Haribo Sugar-Free Gummy Bears.
These things are hilarious. They are for sale on amazon and essentially, they make your insides turn into the fiery pits of hell!
When you go online, you can read all the reviews about how terrible people feel after having these gummy bears, and yet people still do it!
It has become a bit of challenge. People buy them to prove the reviews wrong and then write the most incredibly descriptive reviews. Seriously – poetry is created by each and every person who reviews these – and it is absolutely guarenteed to make your bad day INFINITELY better because, let’s face it, despite the fact that we are meant to be “grown-ups”, poo humour is ALWAYS FUNNY!

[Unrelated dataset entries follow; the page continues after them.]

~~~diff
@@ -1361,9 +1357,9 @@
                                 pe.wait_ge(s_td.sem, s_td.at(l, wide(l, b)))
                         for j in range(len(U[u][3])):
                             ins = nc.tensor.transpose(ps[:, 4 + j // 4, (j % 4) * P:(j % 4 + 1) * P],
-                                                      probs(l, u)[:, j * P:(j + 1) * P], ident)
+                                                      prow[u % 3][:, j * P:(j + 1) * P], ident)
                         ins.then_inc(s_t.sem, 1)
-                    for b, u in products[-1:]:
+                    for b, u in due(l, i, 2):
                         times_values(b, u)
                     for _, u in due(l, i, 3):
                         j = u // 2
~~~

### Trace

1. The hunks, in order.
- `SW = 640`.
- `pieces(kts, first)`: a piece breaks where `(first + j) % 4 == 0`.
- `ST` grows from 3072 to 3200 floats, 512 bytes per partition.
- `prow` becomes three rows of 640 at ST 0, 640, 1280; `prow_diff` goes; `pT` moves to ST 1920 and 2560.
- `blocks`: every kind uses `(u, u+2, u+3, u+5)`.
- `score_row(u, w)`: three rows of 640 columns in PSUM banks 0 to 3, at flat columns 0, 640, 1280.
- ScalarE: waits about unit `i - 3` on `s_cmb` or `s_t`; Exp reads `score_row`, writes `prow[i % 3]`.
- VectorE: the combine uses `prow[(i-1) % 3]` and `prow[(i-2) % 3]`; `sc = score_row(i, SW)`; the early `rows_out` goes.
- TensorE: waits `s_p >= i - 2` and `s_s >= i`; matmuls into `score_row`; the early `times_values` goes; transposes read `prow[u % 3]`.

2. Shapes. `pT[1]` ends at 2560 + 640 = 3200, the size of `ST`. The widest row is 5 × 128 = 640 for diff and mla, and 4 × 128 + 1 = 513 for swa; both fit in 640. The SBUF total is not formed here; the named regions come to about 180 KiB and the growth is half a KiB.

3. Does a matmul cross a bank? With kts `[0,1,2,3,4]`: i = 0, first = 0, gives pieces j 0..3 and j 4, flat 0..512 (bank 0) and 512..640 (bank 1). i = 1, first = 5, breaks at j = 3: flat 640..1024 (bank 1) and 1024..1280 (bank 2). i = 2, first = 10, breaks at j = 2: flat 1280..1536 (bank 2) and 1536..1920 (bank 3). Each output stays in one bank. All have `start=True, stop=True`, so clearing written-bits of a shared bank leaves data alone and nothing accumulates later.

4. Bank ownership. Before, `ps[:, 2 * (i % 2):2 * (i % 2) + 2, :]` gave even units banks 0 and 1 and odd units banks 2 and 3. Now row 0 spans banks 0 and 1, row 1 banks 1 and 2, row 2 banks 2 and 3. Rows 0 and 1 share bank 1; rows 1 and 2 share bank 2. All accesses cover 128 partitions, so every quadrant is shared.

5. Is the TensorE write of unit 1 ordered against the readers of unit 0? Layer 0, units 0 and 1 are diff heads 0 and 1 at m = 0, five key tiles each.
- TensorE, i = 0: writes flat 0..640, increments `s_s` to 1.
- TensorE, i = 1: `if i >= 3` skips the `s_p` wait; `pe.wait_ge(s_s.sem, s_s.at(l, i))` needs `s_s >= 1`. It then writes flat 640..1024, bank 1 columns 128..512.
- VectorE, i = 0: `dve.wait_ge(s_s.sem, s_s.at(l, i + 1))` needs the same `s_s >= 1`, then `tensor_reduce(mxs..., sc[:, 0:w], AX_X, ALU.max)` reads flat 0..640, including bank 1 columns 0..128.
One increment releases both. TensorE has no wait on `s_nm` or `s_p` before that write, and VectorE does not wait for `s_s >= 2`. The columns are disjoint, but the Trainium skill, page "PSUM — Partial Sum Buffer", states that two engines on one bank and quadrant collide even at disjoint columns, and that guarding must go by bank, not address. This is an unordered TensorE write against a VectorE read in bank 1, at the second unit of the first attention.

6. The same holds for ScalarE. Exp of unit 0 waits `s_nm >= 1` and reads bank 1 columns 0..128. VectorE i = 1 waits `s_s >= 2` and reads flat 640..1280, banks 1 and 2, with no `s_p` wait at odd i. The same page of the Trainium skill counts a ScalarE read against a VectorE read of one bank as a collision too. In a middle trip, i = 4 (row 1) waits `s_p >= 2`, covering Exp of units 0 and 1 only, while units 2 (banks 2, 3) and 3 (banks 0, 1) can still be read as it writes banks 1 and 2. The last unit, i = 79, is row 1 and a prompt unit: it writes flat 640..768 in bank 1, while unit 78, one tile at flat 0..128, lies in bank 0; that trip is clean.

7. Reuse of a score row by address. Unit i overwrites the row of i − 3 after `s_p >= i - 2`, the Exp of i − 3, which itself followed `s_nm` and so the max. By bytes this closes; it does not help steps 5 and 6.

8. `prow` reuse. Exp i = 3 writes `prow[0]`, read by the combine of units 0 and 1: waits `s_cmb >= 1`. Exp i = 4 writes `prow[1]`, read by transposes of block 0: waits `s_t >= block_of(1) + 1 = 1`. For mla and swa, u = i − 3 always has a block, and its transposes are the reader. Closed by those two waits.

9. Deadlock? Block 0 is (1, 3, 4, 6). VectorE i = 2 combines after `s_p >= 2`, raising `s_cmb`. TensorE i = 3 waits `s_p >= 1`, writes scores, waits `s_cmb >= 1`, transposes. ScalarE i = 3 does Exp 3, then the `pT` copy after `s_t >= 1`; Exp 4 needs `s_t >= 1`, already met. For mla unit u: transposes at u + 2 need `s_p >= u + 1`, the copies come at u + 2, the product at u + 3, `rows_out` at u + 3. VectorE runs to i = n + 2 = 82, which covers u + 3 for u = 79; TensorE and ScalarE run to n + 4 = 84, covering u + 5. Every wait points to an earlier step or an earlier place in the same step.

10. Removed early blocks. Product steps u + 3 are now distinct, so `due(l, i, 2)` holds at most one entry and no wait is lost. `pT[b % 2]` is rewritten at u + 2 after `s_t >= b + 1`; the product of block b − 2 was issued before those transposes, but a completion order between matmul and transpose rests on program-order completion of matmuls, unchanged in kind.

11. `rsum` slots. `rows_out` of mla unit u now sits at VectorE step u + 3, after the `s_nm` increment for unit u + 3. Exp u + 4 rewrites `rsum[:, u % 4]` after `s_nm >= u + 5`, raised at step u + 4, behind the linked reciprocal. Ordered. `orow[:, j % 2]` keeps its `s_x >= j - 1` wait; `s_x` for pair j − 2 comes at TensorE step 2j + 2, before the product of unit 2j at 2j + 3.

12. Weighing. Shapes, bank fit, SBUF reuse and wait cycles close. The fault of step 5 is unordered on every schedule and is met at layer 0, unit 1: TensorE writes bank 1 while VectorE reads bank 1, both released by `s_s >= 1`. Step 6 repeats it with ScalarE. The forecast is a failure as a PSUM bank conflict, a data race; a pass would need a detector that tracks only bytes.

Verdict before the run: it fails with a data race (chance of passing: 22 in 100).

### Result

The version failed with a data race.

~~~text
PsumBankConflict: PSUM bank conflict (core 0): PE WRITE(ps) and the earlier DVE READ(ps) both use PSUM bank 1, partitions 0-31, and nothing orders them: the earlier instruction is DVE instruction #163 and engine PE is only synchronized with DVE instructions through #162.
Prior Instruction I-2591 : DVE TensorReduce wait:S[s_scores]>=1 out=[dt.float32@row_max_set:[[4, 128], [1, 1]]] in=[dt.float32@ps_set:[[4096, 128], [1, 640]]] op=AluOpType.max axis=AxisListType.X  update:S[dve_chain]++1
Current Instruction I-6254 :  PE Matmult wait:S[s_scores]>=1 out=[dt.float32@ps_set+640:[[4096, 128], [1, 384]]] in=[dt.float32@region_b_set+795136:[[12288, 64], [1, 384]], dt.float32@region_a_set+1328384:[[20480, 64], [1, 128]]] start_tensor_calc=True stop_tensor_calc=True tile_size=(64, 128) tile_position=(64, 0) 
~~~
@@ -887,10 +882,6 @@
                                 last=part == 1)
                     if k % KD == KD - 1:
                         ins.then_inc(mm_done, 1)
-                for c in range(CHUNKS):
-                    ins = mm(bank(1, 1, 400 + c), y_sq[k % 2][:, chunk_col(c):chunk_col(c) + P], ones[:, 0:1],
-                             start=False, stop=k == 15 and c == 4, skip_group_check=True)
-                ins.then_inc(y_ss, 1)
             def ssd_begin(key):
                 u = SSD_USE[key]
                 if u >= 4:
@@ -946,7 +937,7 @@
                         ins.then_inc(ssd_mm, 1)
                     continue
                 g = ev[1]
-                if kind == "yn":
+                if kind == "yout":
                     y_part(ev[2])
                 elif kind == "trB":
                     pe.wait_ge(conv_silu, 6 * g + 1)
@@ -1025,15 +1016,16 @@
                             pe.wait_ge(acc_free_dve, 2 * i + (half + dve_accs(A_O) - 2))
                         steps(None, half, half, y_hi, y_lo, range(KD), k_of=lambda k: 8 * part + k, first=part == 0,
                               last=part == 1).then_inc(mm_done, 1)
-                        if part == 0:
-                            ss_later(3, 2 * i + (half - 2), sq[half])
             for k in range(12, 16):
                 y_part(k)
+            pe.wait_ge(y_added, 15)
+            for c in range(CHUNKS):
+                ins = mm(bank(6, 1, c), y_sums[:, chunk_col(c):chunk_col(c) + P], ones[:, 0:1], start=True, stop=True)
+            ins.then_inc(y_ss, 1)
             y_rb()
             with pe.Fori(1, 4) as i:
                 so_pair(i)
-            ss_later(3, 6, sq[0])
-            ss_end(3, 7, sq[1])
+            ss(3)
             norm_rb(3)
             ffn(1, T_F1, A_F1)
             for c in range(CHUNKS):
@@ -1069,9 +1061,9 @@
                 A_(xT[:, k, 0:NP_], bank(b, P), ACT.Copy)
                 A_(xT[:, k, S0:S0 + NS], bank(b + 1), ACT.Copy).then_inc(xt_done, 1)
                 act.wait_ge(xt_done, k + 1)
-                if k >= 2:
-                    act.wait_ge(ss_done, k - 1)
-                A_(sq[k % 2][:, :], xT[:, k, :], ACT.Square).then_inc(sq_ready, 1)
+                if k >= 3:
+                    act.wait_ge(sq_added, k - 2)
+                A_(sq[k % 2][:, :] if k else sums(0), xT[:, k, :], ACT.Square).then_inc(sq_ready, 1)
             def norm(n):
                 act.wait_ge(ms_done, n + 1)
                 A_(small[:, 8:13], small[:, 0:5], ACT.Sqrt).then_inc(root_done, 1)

These are just some of the quotes I found this morning – but have a look for yourself – Trust me, it’s worth it.
N.B. Some of these quotes reference ‘poo’, ‘bum’ and other such digestive items/areas in much cruder phrasing than that – be prepared!
“Then came the, uh, flatulence. Heavens to Murgatroyd, the sounds, like trumpets calling the demons back to Hell…the stench, like 1,000 rotten corpses vomited. I couldn’t stand to stay in one room for fear of succumbing to my own doors.”
“What came out of me felt like someone tried to funnel Niagara Falls through a coffee straw. I swear my sphincters were screaming.”
“There was stuff coming out of me that I ate at my wedding in 2005.”
“The snack: Satan’s Diarrhea Hate Bears made by Haribo”
“When you’re eating gummy bears and you singe off your ass hairs.”
“These gummy bears are the manifestation of evil. They are Voldemort’s infinite horcruxes.”
“2:45 A.M.: As I lay here on my bathroom floor drawing my final breaths I write this review as a last act of service towards my fellow man.”
“My stomach had become an amplifier for all the demons of hell to speak through and mock me about my impending doom.”
“Moments later I heard what sounded like a dying platypus.”
“It starts with a murmer, a slow soft rumbling in your stomach.
It grows into a growl, like a small dog protecting her young.
Then the thunder starts, echoing through your innards like the drums of Mordor.
The Kraken has awoken and your anus will never be the same again.”
My belly is making a sound like a wooden spoon stuck in a garbage disposal.
Please, tell my children I love them, because I’m going to certainly die.”
Please tell me someone out there has tried this? Tell me everything!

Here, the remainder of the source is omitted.